- Origin: Vancouver, British Columbia, Canada
- Genres: Future funk; glitch hop; funk; soul; electro disco; hip hop;
- Years active: 2009–present
- Labels: Westwood Recordings; Interscope; Monstercat;
- Members: Duncan Smith; Nick Middleton;
- Website: thefunkhunters.com

= The Funk Hunters =

Canadian electronic music duo

The Funk Hunters are a Canadian electronic DJ duo composed of Nick Middleton and Duncan Smith, based in Vancouver. They have toured globally, performing at a number of major festivals such as Shambhala, Electric Forest, Calgary Stampede, and Bass Coast, as well as supporting other artists, including Chali 2na and GRiZ. Middleton also runs his own record label, Westwood Recordings, as well as Midnight Agency, which represents musical artists.

==History==
Nick Middleton and Duncan Smith met in 2008 while working at the Gulf Islands Film and Television School, a media school located on Galiano Island, British Columbia. The two bonded over their mutual appreciation for funk and electronic dance music. Inspired by this connection, they invested in a pair of turntables and began DJing at local house parties.

An influence in the Funk Hunters' development was the annual Shambhala Music Festival in the West Kootenays region of southern British Columbia. Middleton first attended the festival in its formative years and soon began bringing Smith along with him.

Since 2009, the Funk Hunters have regularly performed at Shambhala and other festivals, including Burning Man, Electric Forest, Bass Coast, Atmosphere Gathering, Tall Tree Festival, and the Squamish Valley Music Festival. As their reputation grew, they began touring nationally and later internationally, performing in the United States, across Europe, Brazil, Central America, and throughout Australia and New Zealand.

In 2014, the duo collaborated with Jurassic 5 rapper Chali 2na on the track "Do This for You".

In 2015, the Funk Hunters featured on two tracks from the Delhi 2 Dublin album We're All Desi, which was published on Middleton's own label, Westwood Recordings, as was the 2016 remix version, We're All Desi (Remixed).

In 2019, American musician GRiZ invited the Funk Hunters to support him on his North American Ride Waves tour, which included performances at Chicago's Navy Pier, Hollywood Palladium and the Greek Theatre in Los Angeles, and numerous other stops across Canada, the United States, and Costa Rica, among others.

===Road Gold certification===
In 2020, the Funk Hunters received Road Gold certification from the Canadian Independent Music Association, in recognition of exceeding 25,000 ticket sales domestically in a single year, making them the first electronic act to receive this honour.

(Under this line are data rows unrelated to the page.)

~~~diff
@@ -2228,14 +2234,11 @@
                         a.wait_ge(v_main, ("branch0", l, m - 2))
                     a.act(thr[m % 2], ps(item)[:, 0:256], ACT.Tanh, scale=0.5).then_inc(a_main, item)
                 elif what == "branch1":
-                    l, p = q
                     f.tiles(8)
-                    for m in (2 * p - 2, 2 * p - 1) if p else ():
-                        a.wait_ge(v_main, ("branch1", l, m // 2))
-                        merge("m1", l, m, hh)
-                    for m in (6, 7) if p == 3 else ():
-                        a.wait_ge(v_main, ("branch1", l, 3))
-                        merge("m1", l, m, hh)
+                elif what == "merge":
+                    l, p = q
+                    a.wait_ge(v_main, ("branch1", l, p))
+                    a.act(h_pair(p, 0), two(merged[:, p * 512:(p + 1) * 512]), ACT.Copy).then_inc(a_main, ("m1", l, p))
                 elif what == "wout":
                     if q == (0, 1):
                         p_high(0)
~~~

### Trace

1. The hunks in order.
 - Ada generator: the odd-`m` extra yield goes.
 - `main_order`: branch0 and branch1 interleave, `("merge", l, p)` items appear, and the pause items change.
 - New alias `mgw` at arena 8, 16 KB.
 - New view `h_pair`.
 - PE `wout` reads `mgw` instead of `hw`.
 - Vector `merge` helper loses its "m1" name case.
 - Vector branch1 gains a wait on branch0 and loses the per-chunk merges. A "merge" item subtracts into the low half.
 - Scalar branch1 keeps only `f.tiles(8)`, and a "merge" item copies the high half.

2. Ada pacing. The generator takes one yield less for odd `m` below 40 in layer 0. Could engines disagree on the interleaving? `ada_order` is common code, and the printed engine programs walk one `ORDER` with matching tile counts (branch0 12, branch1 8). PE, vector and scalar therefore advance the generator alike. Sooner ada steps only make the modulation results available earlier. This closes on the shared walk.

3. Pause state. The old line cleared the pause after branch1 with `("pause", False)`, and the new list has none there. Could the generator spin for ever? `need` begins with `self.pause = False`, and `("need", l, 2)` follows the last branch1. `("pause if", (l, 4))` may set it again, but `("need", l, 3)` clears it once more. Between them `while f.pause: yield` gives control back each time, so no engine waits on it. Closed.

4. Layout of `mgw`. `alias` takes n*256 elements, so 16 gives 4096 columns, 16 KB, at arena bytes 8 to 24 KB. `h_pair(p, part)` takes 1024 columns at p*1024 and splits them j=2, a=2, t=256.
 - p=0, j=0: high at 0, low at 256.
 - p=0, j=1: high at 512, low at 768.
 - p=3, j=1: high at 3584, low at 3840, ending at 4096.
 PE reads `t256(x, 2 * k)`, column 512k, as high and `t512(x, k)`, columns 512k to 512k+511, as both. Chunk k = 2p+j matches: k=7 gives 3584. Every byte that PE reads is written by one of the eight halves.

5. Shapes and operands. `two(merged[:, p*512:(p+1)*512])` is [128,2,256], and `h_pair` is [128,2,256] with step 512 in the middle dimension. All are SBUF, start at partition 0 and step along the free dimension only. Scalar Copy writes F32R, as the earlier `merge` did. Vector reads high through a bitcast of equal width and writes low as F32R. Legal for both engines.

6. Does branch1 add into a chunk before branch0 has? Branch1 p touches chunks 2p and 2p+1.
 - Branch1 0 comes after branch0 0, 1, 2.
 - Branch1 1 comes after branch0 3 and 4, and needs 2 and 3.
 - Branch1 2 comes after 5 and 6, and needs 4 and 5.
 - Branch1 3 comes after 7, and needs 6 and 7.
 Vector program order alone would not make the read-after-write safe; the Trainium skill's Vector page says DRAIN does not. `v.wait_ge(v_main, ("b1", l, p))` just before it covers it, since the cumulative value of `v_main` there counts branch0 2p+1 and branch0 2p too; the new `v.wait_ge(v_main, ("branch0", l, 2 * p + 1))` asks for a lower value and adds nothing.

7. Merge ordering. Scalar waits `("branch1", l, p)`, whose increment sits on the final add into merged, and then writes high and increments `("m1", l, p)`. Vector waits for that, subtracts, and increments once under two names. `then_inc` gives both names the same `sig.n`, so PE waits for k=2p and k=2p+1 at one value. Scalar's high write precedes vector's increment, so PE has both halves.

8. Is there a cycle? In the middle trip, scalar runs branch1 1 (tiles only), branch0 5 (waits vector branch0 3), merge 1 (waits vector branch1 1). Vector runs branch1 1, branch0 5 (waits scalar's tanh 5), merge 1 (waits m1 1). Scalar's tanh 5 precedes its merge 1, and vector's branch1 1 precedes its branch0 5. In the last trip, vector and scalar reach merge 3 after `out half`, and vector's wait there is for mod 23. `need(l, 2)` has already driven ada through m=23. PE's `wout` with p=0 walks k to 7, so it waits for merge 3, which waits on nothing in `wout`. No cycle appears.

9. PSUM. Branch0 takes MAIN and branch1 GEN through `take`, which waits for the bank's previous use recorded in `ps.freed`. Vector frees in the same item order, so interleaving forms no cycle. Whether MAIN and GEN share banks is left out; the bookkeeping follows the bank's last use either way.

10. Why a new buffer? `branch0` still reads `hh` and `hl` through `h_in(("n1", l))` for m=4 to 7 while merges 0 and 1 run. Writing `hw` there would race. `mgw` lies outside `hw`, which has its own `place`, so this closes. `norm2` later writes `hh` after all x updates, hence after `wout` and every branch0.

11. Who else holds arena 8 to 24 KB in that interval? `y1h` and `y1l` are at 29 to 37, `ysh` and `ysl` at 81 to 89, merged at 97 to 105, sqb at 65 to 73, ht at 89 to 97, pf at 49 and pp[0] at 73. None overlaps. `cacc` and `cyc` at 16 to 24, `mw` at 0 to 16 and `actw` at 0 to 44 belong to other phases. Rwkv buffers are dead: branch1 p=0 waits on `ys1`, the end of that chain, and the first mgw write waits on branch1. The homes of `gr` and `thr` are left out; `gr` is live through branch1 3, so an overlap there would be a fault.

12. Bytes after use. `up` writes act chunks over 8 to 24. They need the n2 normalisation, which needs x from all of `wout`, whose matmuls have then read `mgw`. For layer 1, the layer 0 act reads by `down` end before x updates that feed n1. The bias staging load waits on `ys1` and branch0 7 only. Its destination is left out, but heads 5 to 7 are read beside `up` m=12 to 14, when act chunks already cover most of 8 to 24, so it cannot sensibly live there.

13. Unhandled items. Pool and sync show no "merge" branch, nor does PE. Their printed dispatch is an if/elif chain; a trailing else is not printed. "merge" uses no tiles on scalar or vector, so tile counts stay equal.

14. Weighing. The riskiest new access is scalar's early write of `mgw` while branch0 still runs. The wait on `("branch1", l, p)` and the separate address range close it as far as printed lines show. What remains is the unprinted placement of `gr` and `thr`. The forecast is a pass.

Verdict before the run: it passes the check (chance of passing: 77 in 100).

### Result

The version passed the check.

This was part of their Typecast Tour, which included sold-out shows at Vancouver's Commodore Ballroom as well as headlining Canadian festivals such as the Calgary Stampede and Shambhala.

==Westwood Recordings==
In 2013, Middleton launched his own record label, which he called Westwood Recordings. Artists whose work has been published on the label include A.Skillz, Delhi 2 Dublin, the Funk Hunters, ill-esha, K Theory, Krafty Kuts, LIINKS, Smalltown DJs, and So Sus.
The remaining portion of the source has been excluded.